Sir, – Using preferred pronouns seems benign, but it’s akin to genuflection in the canon of “wrong body” theology. What’s the harm in a little bend of the knee? A lot, for non-believers. – Yours, etc,

RÓISÍN MICHAUX,

Brussels.

Sir, – Contrary to Fintan O’Toole’s statement that “we are all transitioning here” in his opinion piece, the vast majority of us are not transitioning in the way that people who have gender dysphoria and who are socially transitioning changing their name and pronouns are transitioning. According to Transgender Equality Network Ireland, social transition “describes when trans people take social steps to express their gender identity. This could include using a nickname or different pronoun”. Dr Hilary Cass, who led the Independent Review of Gender Identity Services for Children and Young People in the UK, reported in 2022 that it is important to view social transition as an active intervention. Dr Cass noted that social transition may have significant effects on a young person’s psychological functioning and that better information is needed about outcomes of social transition.

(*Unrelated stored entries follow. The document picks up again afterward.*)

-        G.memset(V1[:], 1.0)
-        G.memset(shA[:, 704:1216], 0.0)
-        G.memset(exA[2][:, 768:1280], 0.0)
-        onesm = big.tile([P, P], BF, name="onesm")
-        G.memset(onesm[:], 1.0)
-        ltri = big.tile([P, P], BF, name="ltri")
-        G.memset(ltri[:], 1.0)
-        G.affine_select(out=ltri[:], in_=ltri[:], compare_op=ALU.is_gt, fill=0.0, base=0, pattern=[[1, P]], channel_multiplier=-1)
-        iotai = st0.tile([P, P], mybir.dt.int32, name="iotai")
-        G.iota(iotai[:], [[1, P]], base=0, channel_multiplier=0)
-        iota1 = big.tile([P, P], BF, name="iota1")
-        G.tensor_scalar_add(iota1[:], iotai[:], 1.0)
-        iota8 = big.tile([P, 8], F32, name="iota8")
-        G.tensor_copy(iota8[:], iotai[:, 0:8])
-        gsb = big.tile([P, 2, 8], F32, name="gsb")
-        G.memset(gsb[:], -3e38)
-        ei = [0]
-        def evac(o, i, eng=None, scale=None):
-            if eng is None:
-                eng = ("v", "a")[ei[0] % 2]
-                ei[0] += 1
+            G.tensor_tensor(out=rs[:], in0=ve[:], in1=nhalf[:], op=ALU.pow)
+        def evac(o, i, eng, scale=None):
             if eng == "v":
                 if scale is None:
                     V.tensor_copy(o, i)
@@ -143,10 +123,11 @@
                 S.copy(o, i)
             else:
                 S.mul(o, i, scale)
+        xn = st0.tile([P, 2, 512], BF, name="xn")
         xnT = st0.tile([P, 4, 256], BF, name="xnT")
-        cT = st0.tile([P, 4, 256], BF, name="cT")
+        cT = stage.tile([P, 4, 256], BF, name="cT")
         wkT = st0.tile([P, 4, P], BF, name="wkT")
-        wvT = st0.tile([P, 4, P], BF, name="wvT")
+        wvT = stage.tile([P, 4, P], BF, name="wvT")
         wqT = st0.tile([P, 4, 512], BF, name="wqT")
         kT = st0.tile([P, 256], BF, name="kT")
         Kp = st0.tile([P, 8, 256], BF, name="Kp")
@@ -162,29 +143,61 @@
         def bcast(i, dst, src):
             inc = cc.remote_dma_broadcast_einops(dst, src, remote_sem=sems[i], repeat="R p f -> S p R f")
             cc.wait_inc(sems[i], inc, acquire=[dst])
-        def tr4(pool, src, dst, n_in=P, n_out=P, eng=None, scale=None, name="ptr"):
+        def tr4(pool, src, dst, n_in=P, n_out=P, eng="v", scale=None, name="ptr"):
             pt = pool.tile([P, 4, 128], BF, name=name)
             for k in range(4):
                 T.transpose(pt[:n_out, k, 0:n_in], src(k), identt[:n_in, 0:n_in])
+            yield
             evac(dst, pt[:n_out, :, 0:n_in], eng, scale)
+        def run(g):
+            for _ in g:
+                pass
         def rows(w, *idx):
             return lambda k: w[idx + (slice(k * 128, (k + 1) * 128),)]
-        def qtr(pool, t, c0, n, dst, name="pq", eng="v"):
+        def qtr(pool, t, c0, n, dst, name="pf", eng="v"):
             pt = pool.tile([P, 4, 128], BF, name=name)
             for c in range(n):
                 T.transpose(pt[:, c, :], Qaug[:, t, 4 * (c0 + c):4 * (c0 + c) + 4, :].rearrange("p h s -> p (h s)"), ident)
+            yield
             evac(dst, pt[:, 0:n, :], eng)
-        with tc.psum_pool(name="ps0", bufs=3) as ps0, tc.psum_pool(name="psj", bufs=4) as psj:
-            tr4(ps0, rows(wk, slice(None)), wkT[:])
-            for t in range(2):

The recent sudden increase in the prevalence of gender dysphoria particularly among children and young people is a new phenomenon. New evidence on the optimal ways to help a person manage distress relating to their gender identity is emerging and evolving. We do not yet know in what contexts and for whom affirmation of a person with gender dysphoria’s request to use their pronouns is beneficial, and in what contexts it may be harmful.

The South Eastern Technological University pronouns policy that Ms Colfer is objecting to makes the use of a person’s pronouns compulsory in all contexts without exception. Ms Colfer’s concerns that this policy is problematic are not unfounded. Fintan O’Toole’s ill-informed opinion that anyone who raises concerns about the compelled use of pronouns is being an a**hole moves the already complex and polarised debate about gender identity issues backwards not forwards. – Yours, etc,

LOUISE WHELAN,

Greystones,

Co Wicklow.

Sir, – Of course your columnist Fintan O’Toole thinks it “costs nothing” to doff the cap – the control exerted by the Catholic Church on Irish life didn’t cost men like him anything. It was children, women and gay people who paid that cost. Women do know this all too well: your columnist would do well to listen to us. Demanding a form of address has also “long been a way of asserting power over” others. I thought we were supposed to learn from history.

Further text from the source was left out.